## What the task asks
Your answer should consist of every line from the records that holds the string "forecast".

----- Records supplied -----

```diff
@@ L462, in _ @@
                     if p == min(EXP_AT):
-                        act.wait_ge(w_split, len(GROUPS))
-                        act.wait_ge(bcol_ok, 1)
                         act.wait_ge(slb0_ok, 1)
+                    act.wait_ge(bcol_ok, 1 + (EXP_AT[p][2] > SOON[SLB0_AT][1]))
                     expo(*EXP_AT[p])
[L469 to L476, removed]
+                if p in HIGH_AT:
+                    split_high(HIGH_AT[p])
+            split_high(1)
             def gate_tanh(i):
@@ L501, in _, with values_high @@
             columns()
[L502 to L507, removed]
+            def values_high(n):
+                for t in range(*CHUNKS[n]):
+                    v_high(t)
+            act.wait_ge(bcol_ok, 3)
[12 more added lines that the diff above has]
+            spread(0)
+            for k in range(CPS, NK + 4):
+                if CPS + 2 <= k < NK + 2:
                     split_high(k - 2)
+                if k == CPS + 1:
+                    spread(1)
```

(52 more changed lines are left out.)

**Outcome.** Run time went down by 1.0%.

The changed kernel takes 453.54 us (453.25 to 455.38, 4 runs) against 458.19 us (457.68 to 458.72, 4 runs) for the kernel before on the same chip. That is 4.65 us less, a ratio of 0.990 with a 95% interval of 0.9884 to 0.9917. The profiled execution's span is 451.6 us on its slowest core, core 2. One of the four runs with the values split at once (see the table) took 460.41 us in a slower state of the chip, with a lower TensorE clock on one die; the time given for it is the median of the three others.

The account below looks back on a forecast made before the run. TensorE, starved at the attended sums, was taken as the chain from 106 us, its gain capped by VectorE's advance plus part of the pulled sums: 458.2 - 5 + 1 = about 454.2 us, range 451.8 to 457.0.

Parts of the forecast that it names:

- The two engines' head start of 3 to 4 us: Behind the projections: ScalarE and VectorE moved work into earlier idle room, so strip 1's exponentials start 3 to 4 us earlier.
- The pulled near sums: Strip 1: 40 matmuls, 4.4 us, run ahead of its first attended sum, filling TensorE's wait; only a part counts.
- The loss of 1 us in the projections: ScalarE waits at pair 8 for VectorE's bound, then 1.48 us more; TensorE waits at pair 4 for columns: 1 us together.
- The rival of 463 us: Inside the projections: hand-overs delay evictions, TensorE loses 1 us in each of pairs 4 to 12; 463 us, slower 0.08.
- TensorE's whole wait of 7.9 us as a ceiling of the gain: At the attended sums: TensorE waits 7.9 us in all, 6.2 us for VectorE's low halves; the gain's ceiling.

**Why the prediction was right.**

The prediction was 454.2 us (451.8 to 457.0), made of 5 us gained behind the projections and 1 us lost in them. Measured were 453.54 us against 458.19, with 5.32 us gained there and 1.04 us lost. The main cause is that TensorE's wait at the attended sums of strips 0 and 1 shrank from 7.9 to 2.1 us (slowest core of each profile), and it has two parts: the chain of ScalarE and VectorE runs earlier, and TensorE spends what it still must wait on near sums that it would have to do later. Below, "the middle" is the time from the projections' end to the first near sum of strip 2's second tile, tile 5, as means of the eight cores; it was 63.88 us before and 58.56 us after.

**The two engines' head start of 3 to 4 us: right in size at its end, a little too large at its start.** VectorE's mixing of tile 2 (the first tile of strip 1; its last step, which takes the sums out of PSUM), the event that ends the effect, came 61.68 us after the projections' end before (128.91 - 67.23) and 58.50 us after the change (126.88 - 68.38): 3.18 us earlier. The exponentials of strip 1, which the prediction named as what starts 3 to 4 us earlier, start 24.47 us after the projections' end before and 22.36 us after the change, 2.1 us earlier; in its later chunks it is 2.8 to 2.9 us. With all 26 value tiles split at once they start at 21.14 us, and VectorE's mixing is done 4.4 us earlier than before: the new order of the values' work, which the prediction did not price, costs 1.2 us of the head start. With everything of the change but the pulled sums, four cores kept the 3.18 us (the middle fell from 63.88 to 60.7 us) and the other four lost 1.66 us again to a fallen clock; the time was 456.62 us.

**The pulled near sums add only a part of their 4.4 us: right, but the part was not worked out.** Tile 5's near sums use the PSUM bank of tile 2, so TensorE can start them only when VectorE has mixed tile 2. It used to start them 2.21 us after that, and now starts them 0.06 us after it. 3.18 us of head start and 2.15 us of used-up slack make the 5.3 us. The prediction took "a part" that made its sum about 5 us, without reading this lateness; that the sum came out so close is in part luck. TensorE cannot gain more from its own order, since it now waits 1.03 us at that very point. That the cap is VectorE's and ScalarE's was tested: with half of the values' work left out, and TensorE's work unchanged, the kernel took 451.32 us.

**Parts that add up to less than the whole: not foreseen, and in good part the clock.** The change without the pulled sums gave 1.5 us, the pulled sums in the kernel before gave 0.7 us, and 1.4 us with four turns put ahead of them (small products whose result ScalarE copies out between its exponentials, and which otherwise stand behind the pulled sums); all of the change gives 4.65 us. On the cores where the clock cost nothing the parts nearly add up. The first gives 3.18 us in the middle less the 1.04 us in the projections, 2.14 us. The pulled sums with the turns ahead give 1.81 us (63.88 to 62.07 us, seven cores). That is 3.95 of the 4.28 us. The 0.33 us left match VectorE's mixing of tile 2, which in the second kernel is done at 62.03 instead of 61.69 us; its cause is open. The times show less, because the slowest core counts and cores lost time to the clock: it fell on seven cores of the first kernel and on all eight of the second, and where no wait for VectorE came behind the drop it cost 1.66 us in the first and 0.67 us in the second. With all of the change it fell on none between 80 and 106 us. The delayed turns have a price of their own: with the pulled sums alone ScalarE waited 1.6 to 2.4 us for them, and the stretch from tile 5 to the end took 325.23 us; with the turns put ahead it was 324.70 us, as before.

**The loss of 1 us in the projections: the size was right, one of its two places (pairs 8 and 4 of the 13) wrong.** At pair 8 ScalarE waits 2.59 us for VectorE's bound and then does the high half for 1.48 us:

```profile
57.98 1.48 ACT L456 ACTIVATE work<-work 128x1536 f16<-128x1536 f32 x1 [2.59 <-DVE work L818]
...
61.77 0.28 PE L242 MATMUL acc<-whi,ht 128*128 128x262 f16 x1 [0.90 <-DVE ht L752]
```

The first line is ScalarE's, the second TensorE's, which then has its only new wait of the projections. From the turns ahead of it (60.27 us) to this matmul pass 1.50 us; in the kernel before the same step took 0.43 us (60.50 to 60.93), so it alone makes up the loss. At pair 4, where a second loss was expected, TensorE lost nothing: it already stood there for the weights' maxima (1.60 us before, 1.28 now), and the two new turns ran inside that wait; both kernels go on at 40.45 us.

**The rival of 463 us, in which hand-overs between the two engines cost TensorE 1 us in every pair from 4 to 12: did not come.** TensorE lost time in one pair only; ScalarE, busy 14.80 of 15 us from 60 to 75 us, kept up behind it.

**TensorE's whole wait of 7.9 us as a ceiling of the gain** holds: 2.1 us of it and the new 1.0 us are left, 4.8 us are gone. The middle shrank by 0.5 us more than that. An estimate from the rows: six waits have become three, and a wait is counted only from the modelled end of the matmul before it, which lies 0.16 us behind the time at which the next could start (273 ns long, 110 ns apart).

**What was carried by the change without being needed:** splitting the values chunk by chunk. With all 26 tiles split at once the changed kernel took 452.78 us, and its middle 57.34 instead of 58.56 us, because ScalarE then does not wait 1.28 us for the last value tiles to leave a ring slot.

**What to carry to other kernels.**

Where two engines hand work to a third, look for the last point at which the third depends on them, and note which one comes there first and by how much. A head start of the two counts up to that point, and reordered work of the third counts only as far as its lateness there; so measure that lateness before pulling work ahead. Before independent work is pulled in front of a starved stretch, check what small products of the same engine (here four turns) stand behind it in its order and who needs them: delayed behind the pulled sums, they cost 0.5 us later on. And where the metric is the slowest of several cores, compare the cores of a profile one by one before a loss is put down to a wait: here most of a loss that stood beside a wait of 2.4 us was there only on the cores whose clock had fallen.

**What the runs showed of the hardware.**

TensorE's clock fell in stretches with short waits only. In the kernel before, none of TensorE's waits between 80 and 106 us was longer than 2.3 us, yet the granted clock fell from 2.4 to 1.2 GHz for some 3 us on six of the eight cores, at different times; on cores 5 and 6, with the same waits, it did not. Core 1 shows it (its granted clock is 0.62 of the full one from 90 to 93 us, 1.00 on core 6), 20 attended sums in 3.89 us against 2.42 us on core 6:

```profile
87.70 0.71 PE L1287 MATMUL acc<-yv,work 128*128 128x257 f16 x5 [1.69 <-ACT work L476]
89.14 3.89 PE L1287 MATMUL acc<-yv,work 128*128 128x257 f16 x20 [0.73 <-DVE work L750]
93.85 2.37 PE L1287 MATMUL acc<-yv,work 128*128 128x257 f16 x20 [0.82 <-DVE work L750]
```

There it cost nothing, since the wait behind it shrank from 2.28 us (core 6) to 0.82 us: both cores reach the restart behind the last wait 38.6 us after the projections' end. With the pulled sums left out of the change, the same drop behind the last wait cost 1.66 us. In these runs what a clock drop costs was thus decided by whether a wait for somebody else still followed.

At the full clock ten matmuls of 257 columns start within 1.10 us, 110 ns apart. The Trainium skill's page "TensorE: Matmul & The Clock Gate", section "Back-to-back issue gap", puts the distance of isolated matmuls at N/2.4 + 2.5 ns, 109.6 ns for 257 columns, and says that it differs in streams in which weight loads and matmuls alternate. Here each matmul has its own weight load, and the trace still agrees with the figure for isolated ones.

-----

## Response area
The account below looks back on a forecast made before the run. TensorE, starved at the attended sums, was taken as the chain from 106 us, its gain capped by VectorE's advance plus part of the pulled sums: 458.2 - 5 + 1 = about 454.2 us, range 451.8 to 457.0.
Parts of the forecast that it names:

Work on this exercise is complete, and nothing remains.